EXERCISE: Using the records below, output the stretch that opens with the line containing "v(lambda: ve.tensor_scalar(wsum, wsum, 2.5, None, ALU.mult))" and closes with the line containing "aS, aT, aY, gS", exactly and including both lines, with nothing more.

EXERCISE INPUTS Start Marker

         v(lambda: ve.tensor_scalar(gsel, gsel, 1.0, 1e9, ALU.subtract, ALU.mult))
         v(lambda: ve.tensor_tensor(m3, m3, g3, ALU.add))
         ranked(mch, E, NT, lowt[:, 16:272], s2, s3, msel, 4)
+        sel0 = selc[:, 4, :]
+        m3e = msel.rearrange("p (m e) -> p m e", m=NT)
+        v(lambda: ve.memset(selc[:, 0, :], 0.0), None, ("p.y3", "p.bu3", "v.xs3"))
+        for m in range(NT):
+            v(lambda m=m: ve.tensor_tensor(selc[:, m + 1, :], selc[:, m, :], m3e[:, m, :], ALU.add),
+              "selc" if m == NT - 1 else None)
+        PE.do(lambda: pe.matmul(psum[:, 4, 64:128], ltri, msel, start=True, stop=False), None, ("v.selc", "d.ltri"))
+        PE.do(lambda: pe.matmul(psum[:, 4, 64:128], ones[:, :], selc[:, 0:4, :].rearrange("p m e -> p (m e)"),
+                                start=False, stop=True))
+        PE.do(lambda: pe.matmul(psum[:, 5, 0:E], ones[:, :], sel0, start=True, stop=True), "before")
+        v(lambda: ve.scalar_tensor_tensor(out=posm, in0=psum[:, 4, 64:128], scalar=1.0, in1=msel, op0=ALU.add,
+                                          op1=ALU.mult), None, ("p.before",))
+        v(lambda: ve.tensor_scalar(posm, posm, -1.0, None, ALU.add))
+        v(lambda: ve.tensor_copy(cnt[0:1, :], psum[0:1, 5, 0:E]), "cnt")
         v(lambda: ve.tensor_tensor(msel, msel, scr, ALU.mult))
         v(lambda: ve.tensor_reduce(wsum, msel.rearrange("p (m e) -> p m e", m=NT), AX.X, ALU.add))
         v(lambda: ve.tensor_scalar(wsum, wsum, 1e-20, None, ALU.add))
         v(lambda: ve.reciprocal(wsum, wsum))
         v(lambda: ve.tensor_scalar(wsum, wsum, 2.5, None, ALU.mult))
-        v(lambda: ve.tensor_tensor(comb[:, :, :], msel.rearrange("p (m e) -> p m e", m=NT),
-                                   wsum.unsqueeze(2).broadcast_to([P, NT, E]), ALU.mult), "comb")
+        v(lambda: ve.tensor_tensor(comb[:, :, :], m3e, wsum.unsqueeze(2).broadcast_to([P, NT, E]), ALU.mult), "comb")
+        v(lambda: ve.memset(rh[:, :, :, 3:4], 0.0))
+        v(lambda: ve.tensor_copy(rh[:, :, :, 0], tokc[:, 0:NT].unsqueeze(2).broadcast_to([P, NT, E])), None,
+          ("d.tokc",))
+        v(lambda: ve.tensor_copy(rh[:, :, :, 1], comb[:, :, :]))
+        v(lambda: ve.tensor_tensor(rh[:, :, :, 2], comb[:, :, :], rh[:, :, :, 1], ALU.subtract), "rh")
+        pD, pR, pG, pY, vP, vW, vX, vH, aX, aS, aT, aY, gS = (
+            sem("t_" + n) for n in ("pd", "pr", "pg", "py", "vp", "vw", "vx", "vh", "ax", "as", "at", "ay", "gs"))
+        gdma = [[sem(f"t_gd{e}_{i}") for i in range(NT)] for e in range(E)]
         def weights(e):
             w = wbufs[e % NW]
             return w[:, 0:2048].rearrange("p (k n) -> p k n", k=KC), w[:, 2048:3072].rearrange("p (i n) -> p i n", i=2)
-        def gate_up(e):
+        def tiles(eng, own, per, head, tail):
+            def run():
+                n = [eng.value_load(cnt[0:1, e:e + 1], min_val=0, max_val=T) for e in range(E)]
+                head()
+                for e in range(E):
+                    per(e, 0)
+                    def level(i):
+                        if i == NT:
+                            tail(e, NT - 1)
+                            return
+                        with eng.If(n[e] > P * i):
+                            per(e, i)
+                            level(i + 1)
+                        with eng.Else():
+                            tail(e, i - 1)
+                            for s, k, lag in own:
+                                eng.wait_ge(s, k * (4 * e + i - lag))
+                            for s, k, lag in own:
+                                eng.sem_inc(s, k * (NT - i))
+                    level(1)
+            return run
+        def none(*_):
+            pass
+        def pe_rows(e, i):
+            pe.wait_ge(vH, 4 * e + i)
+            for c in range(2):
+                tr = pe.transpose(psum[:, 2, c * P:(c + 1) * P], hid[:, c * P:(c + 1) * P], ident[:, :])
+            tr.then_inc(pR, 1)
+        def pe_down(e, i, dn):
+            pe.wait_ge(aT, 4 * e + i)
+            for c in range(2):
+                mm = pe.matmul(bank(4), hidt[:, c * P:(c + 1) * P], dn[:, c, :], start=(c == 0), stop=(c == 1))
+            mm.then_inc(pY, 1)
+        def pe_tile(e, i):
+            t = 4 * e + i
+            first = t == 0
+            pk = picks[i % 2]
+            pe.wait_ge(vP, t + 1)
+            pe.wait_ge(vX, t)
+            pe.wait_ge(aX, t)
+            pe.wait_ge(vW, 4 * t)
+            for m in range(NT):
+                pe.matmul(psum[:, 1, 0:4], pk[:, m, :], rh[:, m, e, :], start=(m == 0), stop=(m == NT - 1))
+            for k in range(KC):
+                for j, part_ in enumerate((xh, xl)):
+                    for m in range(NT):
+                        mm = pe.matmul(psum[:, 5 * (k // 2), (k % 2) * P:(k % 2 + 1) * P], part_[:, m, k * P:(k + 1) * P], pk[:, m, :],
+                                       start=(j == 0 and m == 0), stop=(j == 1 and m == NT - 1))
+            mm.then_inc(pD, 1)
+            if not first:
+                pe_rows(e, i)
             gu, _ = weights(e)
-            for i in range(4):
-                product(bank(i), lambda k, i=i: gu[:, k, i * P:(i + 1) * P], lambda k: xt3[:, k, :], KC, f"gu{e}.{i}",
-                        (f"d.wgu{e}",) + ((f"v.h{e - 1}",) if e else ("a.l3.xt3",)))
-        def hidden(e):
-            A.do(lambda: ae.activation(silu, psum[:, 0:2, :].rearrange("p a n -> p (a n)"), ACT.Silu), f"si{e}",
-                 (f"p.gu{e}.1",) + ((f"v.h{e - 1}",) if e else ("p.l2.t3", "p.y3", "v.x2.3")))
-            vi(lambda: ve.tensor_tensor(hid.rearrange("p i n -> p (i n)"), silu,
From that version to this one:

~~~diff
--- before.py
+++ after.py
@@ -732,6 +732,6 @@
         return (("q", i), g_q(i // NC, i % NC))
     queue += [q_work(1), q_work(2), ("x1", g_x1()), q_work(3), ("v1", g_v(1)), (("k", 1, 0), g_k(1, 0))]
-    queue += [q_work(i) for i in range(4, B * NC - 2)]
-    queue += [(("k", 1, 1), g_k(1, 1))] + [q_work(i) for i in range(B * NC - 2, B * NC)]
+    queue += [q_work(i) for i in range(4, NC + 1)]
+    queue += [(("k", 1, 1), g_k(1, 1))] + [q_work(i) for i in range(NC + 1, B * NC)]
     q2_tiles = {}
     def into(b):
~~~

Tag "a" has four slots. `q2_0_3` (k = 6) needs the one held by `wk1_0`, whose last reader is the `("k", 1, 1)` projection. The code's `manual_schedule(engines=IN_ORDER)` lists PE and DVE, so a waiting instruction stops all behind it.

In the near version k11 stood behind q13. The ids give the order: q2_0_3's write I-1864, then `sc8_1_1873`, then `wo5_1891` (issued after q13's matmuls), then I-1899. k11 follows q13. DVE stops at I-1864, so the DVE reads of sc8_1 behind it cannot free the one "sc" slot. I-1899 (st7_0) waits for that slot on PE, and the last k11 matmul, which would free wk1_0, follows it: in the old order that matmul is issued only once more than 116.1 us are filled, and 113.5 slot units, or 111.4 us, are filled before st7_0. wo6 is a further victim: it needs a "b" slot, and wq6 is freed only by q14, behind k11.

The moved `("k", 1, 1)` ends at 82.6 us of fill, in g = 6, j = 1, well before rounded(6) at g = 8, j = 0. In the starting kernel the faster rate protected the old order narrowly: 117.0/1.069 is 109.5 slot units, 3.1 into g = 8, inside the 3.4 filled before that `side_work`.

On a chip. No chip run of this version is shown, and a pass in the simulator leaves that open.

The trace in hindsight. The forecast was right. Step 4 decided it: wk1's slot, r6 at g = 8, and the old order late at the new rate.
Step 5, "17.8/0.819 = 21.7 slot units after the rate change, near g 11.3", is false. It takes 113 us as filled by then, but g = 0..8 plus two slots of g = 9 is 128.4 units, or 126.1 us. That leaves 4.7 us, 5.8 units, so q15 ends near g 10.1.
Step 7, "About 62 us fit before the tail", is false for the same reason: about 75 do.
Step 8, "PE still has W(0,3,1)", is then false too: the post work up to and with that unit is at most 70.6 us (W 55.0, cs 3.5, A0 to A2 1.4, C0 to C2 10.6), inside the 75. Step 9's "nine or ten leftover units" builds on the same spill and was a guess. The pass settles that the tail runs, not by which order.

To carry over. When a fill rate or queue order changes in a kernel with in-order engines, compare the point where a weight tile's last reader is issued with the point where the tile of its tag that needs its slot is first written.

EXERCISE INPUTS End Marker

EXERCISE SOLUTION:
         v(lambda: ve.tensor_scalar(wsum, wsum, 2.5, None, ALU.mult))
-        v(lambda: ve.tensor_tensor(comb[:, :, :], msel.rearrange("p (m e) -> p m e", m=NT),
-                                   wsum.unsqueeze(2).broadcast_to([P, NT, E]), ALU.mult), "comb")
+        v(lambda: ve.tensor_tensor(comb[:, :, :], m3e, wsum.unsqueeze(2).broadcast_to([P, NT, E]), ALU.mult), "comb")
+        v(lambda: ve.memset(rh[:, :, :, 3:4], 0.0))
+        v(lambda: ve.tensor_copy(rh[:, :, :, 0], tokc[:, 0:NT].unsqueeze(2).broadcast_to([P, NT, E])), None,
+          ("d.tokc",))
+        v(lambda: ve.tensor_copy(rh[:, :, :, 1], comb[:, :, :]))
+        v(lambda: ve.tensor_tensor(rh[:, :, :, 2], comb[:, :, :], rh[:, :, :, 1], ALU.subtract), "rh")
+        pD, pR, pG, pY, vP, vW, vX, vH, aX, aS, aT, aY, gS = (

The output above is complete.